Time Is of the Essence

Many of the standards represent areas in which there is consensus among psychiatrists about the need for change, says Anand Pandya, MD, a psychiatric hospitalist and director of inpatient psychiatry at Cedars-Sinai Medical Center in Los Angeles. Many psychiatrists recognize there is a need to improve communication between inpatient psychiatric services and follow-up outpatient providers, Dr. Pandya says. However, a clear consensus has not been reached regarding the standards of tracking patients who take multiple antipsychotic medications, Dr. Pandya says.

“With the low average length of stay in inpatient psychiatric units, it is common for patients to continue a cross-taper between medications after discharge,” Dr. Pandya says. “For most antipsychotic medications, there is insufficient data to determine how fast or slow to cross-taper. I worry that these standards may send the unintentional message that these cross-tapers should be completed quickly during the course of a brief inpatient stay.”

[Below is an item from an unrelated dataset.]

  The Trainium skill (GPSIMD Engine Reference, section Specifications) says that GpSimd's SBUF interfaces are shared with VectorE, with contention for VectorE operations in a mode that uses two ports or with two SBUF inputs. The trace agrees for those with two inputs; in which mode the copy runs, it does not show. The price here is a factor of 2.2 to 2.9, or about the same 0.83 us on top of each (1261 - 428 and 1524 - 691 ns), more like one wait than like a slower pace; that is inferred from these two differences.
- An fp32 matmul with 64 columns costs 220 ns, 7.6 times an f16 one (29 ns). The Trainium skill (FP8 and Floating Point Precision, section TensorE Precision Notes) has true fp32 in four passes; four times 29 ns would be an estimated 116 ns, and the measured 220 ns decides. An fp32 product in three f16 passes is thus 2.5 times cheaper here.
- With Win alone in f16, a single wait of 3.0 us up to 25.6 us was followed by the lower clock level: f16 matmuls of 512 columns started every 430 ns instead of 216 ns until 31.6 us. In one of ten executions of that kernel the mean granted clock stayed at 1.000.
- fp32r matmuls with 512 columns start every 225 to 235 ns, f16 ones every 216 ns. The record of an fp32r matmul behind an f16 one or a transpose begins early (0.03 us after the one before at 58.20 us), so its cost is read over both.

Data suggest individuals using lithium should be tapered off the drug as slowly as possible—probably over months rather than weeks, Dr. Pandya says. “I am concerned that tracking data regarding patients on multiple antipsychotic medications may create incentives to change practice in a sub-optimal direction for some cases,” he says.

Dr. Duckworth also acknowledges patients’ length of stay is getting shorter. Psychiatric hospitalists are under a great deal of pressure to “get people patched up in too short a period of time,” he says. “They really do need more time. There is a temptation to use more than one antipsychotic medication, but people really should not be given two antipsychotic medications unless someone has performed a thoughtful assessment.”

On Board with HBIPS

While HBIPS covers areas of care important to many, the details of implementing the measure set might be challenging, Dr. Lineberry says. The requirements increase the documentation burden for physicians, nurses, and allied health professionals, such as social workers and therapists. Hospitals using electronic medical records might have to modify their records to meet the requirements. And with the new measure comes new, significant personnel costs to audit and collect the data, he says.

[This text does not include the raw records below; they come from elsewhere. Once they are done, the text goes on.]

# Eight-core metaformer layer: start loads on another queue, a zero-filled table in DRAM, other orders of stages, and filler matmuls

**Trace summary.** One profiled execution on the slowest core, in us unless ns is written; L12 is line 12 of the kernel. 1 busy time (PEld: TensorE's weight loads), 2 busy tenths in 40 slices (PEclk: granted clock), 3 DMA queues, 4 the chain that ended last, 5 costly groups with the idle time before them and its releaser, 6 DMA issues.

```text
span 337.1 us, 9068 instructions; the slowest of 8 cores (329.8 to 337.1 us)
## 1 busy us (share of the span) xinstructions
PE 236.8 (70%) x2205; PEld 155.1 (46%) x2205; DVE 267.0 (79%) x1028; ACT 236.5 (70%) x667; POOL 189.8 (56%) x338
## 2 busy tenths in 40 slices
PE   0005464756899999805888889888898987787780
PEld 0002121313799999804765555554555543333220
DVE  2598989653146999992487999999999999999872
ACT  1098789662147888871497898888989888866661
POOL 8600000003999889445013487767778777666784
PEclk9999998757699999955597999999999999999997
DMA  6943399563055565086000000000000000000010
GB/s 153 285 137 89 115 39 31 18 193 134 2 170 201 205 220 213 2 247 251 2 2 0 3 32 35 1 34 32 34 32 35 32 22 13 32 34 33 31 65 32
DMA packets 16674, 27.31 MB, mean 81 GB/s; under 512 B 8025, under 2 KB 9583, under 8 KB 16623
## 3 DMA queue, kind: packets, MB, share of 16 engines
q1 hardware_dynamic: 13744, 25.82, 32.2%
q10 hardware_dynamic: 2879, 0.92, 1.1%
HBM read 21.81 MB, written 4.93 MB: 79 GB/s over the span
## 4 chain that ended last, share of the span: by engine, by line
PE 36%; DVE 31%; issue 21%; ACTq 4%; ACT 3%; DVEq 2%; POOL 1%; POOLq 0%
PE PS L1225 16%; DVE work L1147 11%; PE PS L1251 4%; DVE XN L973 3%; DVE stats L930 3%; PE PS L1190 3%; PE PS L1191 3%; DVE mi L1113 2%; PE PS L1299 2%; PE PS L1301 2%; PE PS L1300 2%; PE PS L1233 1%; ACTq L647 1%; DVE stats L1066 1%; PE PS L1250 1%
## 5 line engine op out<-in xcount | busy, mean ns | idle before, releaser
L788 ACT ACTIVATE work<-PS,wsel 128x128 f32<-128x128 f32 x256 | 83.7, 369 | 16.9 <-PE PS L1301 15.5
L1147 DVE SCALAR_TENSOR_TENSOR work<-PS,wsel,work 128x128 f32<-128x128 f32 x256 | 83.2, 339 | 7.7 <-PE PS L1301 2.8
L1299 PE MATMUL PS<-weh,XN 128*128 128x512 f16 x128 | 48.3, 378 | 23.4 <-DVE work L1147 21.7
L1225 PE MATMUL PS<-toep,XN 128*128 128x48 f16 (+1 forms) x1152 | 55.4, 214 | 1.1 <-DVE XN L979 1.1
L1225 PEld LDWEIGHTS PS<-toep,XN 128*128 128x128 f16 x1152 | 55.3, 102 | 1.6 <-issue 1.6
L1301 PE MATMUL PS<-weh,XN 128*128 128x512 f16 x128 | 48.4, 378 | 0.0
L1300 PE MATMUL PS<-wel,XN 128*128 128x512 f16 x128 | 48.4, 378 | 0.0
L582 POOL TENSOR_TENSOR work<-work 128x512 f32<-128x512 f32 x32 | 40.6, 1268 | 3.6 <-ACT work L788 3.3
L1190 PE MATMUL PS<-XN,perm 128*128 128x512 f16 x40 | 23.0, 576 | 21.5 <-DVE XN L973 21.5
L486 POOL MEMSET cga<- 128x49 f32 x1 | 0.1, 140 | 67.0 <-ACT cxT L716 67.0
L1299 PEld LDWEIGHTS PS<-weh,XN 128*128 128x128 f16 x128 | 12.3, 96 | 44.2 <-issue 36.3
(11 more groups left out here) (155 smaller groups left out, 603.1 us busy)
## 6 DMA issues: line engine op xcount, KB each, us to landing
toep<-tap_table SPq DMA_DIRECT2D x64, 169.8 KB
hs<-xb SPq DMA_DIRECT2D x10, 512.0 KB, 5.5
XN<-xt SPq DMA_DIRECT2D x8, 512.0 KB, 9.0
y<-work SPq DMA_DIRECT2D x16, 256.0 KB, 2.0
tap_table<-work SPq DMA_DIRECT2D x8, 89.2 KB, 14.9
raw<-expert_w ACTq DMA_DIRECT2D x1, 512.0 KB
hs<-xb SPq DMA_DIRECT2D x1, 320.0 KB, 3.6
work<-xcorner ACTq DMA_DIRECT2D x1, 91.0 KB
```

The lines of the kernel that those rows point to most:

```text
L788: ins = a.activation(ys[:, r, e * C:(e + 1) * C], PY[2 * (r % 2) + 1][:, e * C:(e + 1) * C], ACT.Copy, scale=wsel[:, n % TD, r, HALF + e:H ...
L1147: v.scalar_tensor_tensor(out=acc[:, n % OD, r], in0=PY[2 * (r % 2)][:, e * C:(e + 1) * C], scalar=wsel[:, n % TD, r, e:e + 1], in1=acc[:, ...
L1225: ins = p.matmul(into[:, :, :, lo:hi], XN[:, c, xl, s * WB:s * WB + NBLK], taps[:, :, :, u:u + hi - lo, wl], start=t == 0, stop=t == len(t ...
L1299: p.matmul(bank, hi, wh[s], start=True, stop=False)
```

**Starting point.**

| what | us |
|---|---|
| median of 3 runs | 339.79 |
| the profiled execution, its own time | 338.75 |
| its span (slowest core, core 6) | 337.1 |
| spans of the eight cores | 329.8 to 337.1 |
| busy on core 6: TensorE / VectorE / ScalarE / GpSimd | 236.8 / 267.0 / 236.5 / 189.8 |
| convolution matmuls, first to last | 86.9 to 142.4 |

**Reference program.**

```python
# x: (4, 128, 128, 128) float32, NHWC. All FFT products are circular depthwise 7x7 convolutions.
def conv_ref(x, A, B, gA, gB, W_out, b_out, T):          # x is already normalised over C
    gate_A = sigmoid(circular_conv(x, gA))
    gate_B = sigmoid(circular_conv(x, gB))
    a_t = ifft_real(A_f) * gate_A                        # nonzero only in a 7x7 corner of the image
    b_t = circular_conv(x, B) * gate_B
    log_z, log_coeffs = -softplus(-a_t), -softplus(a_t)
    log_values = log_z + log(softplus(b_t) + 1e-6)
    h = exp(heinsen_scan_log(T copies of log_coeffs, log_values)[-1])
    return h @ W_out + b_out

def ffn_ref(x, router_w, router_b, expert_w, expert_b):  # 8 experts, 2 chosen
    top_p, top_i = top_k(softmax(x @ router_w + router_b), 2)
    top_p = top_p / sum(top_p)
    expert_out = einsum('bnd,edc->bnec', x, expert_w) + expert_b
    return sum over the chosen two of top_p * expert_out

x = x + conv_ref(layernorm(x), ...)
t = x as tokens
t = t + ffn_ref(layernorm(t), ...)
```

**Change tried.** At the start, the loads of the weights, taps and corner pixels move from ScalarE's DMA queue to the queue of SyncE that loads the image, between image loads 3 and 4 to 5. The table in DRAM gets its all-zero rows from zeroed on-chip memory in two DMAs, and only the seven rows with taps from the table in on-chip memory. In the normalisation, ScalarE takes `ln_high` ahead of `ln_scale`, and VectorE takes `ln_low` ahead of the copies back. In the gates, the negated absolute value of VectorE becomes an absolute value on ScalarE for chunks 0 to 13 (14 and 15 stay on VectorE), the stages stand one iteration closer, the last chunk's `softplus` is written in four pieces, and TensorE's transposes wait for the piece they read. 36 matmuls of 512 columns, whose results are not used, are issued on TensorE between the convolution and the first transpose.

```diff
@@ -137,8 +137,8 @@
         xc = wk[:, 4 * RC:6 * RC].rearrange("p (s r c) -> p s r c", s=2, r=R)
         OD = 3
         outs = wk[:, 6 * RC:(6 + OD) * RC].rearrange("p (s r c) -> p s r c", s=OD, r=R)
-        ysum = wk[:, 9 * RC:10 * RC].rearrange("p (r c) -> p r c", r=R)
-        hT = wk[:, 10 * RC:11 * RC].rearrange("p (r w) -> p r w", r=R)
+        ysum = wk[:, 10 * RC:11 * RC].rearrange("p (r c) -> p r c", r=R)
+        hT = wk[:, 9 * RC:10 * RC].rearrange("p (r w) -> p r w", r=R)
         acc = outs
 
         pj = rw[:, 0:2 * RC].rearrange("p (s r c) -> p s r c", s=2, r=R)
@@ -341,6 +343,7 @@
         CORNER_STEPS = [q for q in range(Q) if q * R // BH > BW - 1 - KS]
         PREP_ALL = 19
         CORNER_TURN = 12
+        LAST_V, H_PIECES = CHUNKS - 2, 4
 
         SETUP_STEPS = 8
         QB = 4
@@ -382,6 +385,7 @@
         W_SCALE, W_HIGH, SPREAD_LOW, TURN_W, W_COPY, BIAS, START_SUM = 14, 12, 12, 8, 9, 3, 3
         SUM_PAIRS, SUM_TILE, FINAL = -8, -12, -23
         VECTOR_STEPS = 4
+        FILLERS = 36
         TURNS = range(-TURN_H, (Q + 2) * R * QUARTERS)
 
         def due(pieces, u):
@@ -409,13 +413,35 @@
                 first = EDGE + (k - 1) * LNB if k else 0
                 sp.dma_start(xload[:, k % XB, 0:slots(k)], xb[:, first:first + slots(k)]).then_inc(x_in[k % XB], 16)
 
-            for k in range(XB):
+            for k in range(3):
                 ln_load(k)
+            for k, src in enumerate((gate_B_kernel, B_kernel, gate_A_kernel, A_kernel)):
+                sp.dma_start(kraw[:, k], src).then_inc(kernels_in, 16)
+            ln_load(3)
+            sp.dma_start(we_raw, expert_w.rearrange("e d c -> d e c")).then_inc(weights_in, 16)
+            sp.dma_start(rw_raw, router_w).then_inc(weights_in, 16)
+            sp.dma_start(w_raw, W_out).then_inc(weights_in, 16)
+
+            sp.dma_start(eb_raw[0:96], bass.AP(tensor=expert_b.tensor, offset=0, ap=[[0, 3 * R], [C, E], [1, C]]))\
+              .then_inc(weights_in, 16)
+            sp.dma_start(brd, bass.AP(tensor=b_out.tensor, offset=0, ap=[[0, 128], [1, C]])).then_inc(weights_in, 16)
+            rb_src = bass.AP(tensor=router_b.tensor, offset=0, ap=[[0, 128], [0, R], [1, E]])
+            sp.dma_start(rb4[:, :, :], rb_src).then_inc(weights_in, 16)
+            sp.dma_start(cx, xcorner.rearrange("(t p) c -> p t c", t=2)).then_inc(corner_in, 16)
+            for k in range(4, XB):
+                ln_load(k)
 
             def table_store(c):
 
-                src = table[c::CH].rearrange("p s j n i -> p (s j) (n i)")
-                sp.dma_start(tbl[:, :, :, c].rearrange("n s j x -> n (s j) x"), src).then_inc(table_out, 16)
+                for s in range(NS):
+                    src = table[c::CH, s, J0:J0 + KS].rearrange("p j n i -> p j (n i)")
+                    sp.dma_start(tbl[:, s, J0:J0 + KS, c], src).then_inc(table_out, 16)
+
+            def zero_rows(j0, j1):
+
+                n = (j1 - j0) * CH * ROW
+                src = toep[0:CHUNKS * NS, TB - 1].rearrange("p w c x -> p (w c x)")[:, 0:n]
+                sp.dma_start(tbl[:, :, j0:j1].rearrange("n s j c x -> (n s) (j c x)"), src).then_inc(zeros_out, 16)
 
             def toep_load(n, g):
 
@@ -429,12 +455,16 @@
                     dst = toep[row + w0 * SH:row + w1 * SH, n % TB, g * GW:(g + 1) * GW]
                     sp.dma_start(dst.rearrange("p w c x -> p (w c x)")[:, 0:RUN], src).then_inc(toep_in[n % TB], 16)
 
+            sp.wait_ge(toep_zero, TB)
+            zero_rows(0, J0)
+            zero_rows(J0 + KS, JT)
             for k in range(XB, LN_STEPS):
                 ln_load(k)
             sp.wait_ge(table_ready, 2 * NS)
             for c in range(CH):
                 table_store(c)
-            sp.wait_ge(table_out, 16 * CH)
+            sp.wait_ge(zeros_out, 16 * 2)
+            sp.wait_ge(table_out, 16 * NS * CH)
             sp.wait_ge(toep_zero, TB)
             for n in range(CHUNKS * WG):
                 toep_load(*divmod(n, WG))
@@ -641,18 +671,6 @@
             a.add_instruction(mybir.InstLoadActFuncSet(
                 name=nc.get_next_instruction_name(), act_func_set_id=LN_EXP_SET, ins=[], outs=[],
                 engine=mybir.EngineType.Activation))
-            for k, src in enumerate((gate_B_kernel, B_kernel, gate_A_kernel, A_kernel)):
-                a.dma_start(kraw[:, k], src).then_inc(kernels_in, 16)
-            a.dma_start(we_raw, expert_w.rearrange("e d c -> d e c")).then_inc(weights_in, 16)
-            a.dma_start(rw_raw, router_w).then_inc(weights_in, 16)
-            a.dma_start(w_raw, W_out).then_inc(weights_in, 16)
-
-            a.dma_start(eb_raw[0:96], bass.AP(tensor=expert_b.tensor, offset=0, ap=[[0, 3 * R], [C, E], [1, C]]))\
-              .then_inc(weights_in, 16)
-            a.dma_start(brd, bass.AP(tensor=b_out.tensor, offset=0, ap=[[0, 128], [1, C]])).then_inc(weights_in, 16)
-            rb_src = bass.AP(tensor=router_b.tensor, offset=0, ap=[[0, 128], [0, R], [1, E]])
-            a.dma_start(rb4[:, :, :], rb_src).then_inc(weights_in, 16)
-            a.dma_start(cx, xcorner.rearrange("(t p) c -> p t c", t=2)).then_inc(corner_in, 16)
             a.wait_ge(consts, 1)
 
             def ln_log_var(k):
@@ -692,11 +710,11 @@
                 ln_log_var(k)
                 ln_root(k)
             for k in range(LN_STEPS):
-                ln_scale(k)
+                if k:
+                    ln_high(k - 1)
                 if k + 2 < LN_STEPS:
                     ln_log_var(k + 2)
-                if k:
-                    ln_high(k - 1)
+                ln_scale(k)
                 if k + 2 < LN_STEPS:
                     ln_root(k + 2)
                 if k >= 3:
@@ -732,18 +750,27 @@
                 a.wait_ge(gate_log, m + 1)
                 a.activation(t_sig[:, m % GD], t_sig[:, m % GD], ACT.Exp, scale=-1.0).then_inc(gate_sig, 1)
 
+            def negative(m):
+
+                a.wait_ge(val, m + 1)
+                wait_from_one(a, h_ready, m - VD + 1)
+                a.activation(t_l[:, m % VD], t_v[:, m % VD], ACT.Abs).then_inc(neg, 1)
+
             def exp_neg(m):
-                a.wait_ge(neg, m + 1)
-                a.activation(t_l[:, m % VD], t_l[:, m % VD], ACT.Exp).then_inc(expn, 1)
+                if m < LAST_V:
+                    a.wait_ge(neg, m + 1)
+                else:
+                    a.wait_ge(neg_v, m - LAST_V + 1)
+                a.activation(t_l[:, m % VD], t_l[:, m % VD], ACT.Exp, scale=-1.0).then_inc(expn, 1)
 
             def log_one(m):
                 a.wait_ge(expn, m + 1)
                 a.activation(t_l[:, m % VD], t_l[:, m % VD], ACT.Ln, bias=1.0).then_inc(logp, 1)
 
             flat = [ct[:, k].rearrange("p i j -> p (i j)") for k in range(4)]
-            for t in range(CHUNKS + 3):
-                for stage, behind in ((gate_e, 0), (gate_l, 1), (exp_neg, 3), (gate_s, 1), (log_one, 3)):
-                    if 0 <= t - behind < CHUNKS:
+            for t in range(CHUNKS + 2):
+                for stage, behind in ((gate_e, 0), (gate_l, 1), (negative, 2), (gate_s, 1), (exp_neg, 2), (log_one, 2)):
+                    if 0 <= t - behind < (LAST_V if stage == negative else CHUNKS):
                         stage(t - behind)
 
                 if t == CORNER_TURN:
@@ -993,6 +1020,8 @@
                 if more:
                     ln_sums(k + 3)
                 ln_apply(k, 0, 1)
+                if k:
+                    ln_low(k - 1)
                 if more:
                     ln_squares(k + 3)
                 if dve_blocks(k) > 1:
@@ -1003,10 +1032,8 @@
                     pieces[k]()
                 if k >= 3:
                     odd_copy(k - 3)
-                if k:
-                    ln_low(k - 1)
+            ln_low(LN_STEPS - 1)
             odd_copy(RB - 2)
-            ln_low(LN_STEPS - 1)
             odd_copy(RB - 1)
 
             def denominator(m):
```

“For psychiatric hospitalists who are using HBIPS, it will be helpful to look at the measures from a multidisciplinary standpoint,” Dr. Lineberry says. “Approach HBIPS as a team. Look at the process and see how it works, then adapt it to fit in with your current workflow.”

As of July, more than 274 psychiatric hospitals and psychiatric units had implemented the HBIPS measures. “We don’t usually have numbers until at least six months after,” Milton says, noting the commission is eager to receive quantitative data and report back to the participating hospitals.

Milton anticipates the Joint Commission will submit the HBIPS measure set to the National Quality Forum (NQF) for consideration and endorsement. Although she anticipates the measures will receive NQF endorsement sometime this year, an exact timeline has not been established, she says. The Joint Commission will work closely with the NQF to ensure the HBIPS measure set receives endorsement, and will make necessary modifications that may be required, Milton says.

Once HBIPS receives NQF endorsement, HBIPS data will be publicly reported following the first two quarters of data collection, Milton says. Data on each hospital will be available at www.qualitycheck.org. TH

Gina Gotsill is a freelance medical writer in California. Freelance writer Chris Haliskoe contributed to this report.